At The New Jewish Home, a full-spectrum senior care provider with operations in New York City and Westchester County, leaders similarly took advantage of a key hospital partnership, according to vice president of clinical excellence Elizabeth Weingast.

Turning to Mount Sinai Health System’s infection-control physician leader, who had experience managing infection prevention efforts in five hospitals, provided vital support for the nursing provider’s own strategies.

“It’s really good to have an outside view on what you’re working on,” Weingast said. “As a close team within your nursing home, you start to realize that you need a little bit of an outside point of view — to be that second check, to make sure that you’re making wise decisions together.”

Clear communication with staff and family members will also take on even greater importance as the nursing home industry continues to sit at the front lines of the COVID-19 pandemic. For Reingold and the Hebrew Home, that meant executives working alongside frontline staffers in the same PPE that was available to them.

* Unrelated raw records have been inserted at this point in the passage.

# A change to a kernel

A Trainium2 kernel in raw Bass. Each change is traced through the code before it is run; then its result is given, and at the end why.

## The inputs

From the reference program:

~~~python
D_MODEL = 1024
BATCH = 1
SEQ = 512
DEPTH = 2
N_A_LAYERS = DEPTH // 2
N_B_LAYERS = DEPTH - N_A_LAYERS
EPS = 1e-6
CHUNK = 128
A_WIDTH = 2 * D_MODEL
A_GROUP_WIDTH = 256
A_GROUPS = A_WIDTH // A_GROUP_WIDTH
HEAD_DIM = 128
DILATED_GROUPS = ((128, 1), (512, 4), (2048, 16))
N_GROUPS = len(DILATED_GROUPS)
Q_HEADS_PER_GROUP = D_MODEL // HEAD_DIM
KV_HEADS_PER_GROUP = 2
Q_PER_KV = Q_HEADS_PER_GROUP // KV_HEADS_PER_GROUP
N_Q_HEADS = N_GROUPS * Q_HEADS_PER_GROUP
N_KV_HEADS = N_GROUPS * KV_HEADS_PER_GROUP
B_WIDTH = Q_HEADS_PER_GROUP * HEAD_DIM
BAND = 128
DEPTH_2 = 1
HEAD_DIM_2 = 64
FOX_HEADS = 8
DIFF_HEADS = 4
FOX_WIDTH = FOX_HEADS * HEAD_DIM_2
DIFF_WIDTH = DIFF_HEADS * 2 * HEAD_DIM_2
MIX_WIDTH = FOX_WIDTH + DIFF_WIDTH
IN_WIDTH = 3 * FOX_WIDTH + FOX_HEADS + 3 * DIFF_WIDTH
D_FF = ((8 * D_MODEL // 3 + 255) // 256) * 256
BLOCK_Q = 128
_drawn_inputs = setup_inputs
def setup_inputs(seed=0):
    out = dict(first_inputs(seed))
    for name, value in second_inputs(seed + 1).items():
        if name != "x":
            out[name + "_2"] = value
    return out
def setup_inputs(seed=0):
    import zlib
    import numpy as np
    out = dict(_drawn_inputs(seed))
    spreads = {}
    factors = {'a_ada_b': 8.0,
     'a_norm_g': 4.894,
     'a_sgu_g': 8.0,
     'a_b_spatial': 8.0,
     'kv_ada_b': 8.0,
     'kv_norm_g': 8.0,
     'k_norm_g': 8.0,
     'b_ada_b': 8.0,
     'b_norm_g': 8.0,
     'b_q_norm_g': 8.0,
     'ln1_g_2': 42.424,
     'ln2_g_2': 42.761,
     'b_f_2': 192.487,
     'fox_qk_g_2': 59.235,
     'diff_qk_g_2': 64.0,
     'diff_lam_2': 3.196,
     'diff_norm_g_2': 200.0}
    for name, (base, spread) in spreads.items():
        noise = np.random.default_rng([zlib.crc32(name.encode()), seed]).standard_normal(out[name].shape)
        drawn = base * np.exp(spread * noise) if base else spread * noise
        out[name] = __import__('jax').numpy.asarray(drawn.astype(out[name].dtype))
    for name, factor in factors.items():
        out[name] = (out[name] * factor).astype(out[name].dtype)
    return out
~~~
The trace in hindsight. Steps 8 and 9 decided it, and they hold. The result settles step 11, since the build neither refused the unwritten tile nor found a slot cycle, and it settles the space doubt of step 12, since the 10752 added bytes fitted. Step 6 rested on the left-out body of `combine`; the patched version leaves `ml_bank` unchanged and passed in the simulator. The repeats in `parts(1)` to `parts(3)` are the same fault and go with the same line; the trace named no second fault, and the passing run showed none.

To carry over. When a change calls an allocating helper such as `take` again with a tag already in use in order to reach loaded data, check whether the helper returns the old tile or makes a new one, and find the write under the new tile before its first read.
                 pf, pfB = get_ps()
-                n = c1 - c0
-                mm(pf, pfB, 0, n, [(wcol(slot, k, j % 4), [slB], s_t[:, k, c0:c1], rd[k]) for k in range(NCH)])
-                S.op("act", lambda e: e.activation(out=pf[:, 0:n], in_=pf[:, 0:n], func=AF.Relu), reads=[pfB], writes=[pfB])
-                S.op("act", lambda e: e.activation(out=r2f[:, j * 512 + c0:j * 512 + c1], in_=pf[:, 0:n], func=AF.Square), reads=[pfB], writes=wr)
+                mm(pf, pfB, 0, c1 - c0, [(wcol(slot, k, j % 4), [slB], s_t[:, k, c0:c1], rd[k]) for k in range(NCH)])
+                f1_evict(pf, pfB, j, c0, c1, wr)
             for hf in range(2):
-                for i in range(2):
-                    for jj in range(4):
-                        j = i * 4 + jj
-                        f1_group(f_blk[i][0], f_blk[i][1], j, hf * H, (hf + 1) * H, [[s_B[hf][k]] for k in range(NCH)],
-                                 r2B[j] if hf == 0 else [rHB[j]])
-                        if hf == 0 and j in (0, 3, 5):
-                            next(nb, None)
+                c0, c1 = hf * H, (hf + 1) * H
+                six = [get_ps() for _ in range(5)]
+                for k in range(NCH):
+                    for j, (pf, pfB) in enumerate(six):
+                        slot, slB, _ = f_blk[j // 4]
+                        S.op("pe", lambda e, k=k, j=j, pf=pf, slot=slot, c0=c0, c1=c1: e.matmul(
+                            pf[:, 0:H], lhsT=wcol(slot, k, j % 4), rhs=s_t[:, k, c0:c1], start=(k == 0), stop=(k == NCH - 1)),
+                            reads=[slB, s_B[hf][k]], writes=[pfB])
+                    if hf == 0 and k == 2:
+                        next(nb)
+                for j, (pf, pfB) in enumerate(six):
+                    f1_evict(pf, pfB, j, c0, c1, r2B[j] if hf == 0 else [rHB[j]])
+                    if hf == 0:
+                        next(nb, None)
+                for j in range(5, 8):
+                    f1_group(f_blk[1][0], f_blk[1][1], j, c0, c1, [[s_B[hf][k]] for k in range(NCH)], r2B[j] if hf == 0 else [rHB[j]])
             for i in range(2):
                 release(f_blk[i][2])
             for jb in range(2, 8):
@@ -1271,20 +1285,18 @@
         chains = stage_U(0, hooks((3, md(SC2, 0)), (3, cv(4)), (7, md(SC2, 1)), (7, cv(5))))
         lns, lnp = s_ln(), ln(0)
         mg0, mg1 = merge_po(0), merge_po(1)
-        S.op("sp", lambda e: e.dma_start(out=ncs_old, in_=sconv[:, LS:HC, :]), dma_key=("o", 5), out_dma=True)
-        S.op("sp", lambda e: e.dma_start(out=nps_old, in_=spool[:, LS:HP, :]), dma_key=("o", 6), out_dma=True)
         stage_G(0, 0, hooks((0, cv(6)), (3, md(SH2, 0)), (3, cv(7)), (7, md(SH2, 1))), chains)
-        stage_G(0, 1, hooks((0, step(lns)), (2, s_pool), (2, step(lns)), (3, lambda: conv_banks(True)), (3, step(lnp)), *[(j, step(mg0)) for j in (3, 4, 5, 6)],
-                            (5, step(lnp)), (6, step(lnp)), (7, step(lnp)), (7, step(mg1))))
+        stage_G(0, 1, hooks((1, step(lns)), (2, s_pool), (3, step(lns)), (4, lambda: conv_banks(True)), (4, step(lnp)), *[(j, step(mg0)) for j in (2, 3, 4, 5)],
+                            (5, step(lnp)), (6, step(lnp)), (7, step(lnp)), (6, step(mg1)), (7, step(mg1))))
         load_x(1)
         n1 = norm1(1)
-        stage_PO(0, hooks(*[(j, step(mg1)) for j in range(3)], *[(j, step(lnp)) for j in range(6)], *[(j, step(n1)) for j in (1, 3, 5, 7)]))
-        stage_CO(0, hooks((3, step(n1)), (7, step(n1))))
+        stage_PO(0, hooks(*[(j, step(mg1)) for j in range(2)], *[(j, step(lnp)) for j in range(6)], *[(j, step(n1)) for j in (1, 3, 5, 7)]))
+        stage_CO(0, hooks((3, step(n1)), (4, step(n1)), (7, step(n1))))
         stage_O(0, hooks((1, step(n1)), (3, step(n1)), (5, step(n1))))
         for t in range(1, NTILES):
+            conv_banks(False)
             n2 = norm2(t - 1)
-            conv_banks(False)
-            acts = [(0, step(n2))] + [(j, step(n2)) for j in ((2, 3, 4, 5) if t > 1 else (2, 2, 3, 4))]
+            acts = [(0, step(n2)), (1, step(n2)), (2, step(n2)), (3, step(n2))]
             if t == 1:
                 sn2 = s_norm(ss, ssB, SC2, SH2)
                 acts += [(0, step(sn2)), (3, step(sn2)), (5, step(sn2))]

“If we were asking them to come in every day, every shift to expose themselves to the virus, to potentially bring it home to their own families, it was absolutely critical that they see the senior executive team right next to them wearing whatever gear they had, not any fancier gear that we might have been able to get — which was pretty limited at the time,” Reingold said.

It also means trying to highlight the victories that operators have scored amid the tragedies.

“This should not be about how many COVID deaths there were in nursing homes,” he said. “This should be about how many lives were saved, how much quality of life was continued during the most dire challenges, and how we — particularly those of us that are in the non-profit world — embraced our mission and embraced the faith that most of our organizations come from.”

Christina Villanueva, chief financial officer at the United Hebrew Geriatric Center in New Rochelle, N.Y., described how leadership at her facility put up a banner outside the facility with the number of successful COVID-19 recoveries and returns to the community — a figure that stood at 56 residents admitted from the hospital as of May 27, according to Villanueva.

“We successfully transferred 56 people back home,” Villanueva said. “Those are the stories that really need to get out there.”